Penipuan Dokumen Kependudukan oleh WNA Asal Tiongkok di Makassar
Kantor Imigrasi Makassar berhasil menggagalkan upaya penipuan dokumen negara yang dilakukan oleh seorang Warga Negara Asing (WNA) asal Republik Rakyat Tiongkok (RRT). Kasus ini menunjukkan adanya tindakan ilegal dalam pengajuan paspor dan pemalsuan data kependudukan.
Awal Terungkapnya Kasus
Kasus ini bermula saat seorang pria yang mengaku bernama AT datang ke Kantor Imigrasi Makassar untuk mengajukan paspor. Namun, petugas mencurigai karena pemohon tidak fasih berbahasa Indonesia. Kecurigaan tersebut terbukti setelah sistem pemindaian menemukan kecocokan data biometrik antara pemohon dengan data WNA asal RRT atas nama LJ.
Mengetahui dirinya sedang dalam pemeriksaan mendalam, pemohon berinisial LJ melarikan diri dari ruang tunggu pelayanan sebelum pemeriksaan selesai. Hal ini memicu investigasi lebih lanjut oleh pihak imigrasi.
Pemeriksaan dan Koordinasi dengan Disdukcapil
Berdasarkan pengecekan sistem, diketahui bahwa LJ adalah warga negara RRT. Penyelidikan lebih lanjut mengungkap adanya manipulasi data kependudukan yang sistematis. Koordinasi dengan Dinas Kependudukan dan Catatan Sipil (Disdukcapil) Kota Makassar memastikan bahwa KTP, Kartu Keluarga, dan Akta Kelahiran atas nama AT adalah tidak sah.
Kepala Kantor Imigrasi Makassar Abdi Widodo Subagio menyatakan bahwa kasus ini telah ditingkatkan ke tahap penyidikan setelah gelar perkara pada Februari 2026 lalu. “Perkara telah memenuhi unsur untuk ditingkatkan ke tahap penyidikan. Kami telah berkoordinasi dengan Korwas PPNS Polda Sulsel untuk penerbitan SPDP dan langkah hukum selanjutnya,” jelasnya.

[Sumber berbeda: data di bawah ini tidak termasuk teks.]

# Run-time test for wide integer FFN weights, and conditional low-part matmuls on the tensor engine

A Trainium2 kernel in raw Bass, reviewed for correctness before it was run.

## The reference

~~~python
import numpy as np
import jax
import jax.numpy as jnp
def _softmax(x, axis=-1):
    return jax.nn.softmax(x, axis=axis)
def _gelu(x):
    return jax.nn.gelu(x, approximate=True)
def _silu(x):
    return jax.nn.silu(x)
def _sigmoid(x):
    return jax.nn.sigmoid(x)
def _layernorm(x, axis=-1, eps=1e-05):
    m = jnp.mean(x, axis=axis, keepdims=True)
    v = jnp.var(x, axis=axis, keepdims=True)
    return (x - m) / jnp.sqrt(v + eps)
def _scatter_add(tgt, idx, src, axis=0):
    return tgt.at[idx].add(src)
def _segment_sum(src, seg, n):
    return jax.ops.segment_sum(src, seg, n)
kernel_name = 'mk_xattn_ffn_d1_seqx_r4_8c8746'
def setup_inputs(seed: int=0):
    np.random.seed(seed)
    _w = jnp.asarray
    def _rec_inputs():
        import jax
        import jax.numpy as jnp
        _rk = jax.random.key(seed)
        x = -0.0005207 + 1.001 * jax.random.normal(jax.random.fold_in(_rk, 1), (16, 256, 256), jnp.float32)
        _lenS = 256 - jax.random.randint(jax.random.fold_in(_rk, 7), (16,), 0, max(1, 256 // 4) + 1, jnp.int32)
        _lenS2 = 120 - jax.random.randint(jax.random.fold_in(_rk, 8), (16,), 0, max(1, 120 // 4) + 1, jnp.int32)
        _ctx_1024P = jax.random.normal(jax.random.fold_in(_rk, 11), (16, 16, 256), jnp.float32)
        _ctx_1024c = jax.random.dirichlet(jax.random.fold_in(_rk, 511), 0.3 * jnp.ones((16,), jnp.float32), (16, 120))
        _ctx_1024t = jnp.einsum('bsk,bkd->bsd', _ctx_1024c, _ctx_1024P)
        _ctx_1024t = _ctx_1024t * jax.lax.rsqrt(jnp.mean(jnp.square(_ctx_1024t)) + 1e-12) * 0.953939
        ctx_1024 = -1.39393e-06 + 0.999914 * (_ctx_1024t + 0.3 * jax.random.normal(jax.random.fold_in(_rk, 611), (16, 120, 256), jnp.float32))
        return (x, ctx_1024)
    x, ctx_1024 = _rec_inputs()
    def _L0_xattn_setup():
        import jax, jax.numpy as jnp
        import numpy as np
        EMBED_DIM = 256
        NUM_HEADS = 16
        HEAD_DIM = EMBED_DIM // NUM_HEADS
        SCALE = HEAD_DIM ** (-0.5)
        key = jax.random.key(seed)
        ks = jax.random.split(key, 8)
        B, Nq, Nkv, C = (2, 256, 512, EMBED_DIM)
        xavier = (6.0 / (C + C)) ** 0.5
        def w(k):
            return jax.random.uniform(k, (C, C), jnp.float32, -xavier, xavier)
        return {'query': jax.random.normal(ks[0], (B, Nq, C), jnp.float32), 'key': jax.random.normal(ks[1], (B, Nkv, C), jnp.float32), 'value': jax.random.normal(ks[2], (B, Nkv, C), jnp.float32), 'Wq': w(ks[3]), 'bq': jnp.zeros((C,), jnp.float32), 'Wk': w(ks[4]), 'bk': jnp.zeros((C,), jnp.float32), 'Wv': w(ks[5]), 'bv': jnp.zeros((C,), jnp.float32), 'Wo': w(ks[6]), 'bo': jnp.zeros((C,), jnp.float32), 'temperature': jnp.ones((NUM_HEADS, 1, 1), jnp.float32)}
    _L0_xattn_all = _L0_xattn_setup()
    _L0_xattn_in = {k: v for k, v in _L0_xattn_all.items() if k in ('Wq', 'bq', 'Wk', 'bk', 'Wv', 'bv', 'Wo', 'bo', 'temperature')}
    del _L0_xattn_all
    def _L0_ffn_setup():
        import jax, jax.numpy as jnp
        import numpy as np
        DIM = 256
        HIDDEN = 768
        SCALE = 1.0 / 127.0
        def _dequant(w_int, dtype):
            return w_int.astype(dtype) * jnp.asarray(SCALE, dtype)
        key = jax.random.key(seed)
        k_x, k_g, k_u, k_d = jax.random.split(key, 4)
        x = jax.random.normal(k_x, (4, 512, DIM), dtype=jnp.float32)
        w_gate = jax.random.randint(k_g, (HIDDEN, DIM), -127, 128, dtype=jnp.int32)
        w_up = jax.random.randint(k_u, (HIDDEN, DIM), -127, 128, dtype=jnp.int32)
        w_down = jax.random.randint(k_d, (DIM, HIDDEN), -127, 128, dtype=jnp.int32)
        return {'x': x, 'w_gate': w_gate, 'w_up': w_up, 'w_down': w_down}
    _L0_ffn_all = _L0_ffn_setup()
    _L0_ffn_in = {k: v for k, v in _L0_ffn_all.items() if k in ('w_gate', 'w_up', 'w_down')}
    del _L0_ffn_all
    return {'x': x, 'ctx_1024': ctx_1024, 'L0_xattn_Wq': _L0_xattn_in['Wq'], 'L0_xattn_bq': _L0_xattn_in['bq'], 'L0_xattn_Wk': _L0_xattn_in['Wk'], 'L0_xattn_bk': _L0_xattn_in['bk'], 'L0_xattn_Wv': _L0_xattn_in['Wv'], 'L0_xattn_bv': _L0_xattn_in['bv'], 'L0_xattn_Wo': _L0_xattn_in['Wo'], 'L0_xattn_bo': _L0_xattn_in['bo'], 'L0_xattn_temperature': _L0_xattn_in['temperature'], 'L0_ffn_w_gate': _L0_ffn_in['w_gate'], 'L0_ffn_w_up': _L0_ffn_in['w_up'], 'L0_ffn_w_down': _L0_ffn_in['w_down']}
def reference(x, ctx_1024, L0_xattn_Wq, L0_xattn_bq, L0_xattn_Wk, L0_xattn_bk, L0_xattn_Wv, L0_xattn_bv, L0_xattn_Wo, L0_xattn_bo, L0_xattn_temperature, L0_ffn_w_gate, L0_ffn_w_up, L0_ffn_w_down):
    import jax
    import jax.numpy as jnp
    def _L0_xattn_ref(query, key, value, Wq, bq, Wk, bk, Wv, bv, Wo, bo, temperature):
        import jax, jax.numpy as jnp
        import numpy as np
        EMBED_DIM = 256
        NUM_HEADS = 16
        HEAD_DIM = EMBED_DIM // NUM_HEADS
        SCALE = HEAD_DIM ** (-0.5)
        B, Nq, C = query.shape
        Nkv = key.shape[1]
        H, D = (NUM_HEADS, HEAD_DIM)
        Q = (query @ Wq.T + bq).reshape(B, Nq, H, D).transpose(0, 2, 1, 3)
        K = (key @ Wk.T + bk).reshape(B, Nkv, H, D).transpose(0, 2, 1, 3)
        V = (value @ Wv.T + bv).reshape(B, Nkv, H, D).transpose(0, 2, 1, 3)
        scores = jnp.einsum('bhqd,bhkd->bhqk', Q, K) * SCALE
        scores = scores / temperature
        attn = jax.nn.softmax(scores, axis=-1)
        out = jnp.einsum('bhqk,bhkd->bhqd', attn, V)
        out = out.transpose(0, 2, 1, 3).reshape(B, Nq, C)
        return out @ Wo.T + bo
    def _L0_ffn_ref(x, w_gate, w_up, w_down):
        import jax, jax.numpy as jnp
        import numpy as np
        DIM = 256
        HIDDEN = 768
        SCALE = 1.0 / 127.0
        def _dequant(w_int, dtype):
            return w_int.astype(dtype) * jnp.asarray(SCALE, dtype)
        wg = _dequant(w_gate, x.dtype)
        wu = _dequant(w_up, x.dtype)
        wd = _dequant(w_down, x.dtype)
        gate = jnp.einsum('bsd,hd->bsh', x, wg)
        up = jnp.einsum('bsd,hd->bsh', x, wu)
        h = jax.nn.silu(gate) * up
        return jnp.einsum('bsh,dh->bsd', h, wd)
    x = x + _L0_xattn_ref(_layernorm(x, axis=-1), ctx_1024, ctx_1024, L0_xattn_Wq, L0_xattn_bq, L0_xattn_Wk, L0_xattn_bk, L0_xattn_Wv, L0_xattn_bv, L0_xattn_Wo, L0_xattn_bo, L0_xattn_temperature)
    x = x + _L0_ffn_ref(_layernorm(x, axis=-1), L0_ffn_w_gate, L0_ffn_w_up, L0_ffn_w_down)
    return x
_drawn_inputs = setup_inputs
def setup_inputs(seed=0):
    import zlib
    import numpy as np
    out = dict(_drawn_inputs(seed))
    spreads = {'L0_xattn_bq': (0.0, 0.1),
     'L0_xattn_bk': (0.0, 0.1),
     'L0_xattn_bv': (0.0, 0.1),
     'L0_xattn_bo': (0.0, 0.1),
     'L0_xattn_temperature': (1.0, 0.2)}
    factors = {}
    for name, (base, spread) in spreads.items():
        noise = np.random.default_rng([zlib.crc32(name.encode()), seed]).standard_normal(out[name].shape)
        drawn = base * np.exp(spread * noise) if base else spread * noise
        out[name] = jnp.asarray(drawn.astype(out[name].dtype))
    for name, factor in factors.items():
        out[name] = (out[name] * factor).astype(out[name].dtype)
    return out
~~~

Barang Bukti yang Diamankan
Saat ini, barang bukti berupa fotocopy dokumen palsu, rekaman CCTV, dan data perlintasan telah diamankan. Meskipun keberadaan LJ saat ini belum diketahui, pihak Imigrasi telah memasukkan nama yang bersangkutan ke dalam daftar Subject of Interest (SOI) dan daftar cekal untuk mencegah pelaku melarikan diri ke luar negeri.
Pernyataan Direktur Jenderal Imigrasi
Direktur Jenderal Imigrasi, Hendarsam Marantoko, memberikan apresiasi bagi petugas yang mengidentifikasi pemalsuan dokumen ini dan menegaskan bahwa jajarannya tidak akan memberikan ruang bagi praktik pemalsuan identitas yang merusak integritas dokumen negara.
“Kami telah menginstruksikan seluruh kantor imigrasi untuk meningkatkan kewaspadaan dan memperketat proses verifikasi faktual terhadap dokumen kependudukan,” ujar Hendarsam Marantoko. Ia menambahkan, “Imigrasi akan menindak tegas segala bentuk upaya pemberian data tidak sah demi memperoleh dokumen perjalanan RI, utamanya kepada pihak yang mencoba mengelabui hukum keimigrasian kita, demi menjaga kedaulatan serta keamanan nasional.”
Imbauan kepada Masyarakat
Ia juga mengimbau masyarakat untuk selalu mengikuti prosedur resmi dalam pengurusan paspor dan melaporkan jika menemukan aktivitas mencurigakan terkait keberadaan orang asing di lingkungannya. Penegakan hukum yang konsisten diharapkan dapat memberikan efek jera sekaligus menjaga kepercayaan publik terhadap sistem administrasi keimigrasian Indonesia.